De pronto recordé la conversación de anoche con los amigos. El tema que concentró nuestra atención fue, naturalmente, la epidemia de influenza porcina que se abalanzó sobre la ciudad. No pudo haber sido de otro modo. Supuse que el sueño, que seguramente no recordaba bien, había tenido relación con esta fatal enfermedad.
Despejé mi mente bebiendo agua del lavabo. Me enjuagué la cara. No pude evitar verme en el espejo. Todo seguía igual. Me duché y bajé a desayunar. Al hacerme falta algo decidí salir al mercado a comprar víveres.
Dos horas después veía en la televisión un boletín especial acerca de la nueva epidemia.

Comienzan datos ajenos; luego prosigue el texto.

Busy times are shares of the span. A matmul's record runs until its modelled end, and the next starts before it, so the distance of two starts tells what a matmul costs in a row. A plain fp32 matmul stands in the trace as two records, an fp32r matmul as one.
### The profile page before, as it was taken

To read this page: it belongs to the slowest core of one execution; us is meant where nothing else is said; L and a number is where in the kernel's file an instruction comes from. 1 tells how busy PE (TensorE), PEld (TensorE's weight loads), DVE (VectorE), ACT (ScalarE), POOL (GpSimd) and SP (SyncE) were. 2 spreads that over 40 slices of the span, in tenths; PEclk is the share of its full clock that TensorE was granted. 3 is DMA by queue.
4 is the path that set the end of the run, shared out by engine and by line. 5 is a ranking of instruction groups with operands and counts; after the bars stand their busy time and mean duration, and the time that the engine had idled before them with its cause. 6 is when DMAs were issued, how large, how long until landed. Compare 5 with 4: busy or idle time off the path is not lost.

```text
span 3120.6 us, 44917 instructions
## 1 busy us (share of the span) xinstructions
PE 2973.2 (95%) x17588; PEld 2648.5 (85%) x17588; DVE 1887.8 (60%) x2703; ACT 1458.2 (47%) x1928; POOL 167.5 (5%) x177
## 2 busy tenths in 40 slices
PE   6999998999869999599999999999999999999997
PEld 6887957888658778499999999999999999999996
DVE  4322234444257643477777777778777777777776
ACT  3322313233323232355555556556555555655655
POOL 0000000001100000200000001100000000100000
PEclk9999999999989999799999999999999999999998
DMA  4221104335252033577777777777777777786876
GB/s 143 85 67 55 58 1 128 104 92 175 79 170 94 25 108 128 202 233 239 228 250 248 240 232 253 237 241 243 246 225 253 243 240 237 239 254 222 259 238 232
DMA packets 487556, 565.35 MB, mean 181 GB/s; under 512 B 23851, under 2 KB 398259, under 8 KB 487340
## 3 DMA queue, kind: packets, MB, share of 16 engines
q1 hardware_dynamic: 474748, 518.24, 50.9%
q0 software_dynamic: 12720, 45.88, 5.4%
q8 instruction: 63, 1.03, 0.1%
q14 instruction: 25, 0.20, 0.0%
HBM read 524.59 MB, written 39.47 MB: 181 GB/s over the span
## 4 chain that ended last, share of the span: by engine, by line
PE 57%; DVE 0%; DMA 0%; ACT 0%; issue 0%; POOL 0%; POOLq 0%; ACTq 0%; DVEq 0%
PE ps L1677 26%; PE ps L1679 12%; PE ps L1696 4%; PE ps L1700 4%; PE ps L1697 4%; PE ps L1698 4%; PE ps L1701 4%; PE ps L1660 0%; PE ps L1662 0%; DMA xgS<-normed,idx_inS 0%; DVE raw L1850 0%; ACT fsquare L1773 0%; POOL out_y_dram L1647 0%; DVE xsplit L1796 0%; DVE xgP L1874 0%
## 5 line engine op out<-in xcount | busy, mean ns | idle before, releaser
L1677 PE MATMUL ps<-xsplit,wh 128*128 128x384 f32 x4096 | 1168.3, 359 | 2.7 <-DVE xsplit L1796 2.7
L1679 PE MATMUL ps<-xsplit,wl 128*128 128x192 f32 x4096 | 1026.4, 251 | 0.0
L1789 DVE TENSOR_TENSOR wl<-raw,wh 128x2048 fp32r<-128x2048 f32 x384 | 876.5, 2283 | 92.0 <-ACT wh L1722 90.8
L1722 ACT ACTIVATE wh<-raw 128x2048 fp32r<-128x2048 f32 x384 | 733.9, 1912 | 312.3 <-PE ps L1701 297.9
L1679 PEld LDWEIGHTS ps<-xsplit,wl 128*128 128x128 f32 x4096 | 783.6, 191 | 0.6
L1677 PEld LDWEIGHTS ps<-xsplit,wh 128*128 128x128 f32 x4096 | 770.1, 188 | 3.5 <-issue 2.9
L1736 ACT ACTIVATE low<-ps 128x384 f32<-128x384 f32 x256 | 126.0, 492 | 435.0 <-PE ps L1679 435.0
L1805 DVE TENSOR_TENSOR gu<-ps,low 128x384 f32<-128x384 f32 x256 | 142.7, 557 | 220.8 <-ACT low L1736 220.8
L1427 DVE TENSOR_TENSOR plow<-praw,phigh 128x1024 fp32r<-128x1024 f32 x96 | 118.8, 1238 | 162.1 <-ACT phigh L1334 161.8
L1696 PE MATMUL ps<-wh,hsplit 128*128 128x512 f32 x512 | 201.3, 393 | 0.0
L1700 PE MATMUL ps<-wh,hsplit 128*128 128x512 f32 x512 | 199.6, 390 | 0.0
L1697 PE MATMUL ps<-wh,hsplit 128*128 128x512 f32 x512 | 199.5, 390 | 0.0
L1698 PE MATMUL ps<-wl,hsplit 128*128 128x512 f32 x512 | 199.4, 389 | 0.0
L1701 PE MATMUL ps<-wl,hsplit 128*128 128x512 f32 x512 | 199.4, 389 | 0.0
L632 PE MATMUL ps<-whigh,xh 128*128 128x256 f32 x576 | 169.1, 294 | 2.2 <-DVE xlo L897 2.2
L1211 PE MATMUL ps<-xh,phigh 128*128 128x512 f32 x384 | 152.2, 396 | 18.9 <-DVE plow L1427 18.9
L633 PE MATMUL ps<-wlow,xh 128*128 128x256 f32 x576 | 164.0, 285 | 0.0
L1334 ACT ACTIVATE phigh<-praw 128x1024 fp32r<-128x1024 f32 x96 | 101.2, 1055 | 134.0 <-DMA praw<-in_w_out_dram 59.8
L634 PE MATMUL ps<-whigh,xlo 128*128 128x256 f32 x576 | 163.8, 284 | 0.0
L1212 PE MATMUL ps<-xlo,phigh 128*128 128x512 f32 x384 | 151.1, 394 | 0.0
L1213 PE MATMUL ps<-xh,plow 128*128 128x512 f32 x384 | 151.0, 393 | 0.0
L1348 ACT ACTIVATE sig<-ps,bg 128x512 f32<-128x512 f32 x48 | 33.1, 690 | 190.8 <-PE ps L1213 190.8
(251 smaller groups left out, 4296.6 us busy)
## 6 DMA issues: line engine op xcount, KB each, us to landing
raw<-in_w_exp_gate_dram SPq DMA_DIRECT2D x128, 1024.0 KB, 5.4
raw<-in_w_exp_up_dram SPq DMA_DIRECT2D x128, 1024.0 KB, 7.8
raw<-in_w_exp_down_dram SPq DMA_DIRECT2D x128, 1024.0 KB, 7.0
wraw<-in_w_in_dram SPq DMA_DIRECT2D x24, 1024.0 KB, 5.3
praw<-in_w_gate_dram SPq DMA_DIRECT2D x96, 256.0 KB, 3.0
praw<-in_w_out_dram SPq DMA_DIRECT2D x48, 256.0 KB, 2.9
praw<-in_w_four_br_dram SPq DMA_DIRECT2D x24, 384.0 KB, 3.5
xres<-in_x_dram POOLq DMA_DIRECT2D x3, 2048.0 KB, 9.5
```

El reportero, bañado en sudor y con una incómoda sonrisa comprometedora, decía que la situación había sobrepasado las medidas impuestas por el gobierno. Cientos de infectados de influenza se arremolinaban frente a los mayores hospitales de la ciudad reclamando medicinas, vacunas y tratamiento. "Hipocondríacos", me dije. "¿Cómo es posible? Apenas ayer eran unos sesenta muertos, la cosa no puede haber empeorado así".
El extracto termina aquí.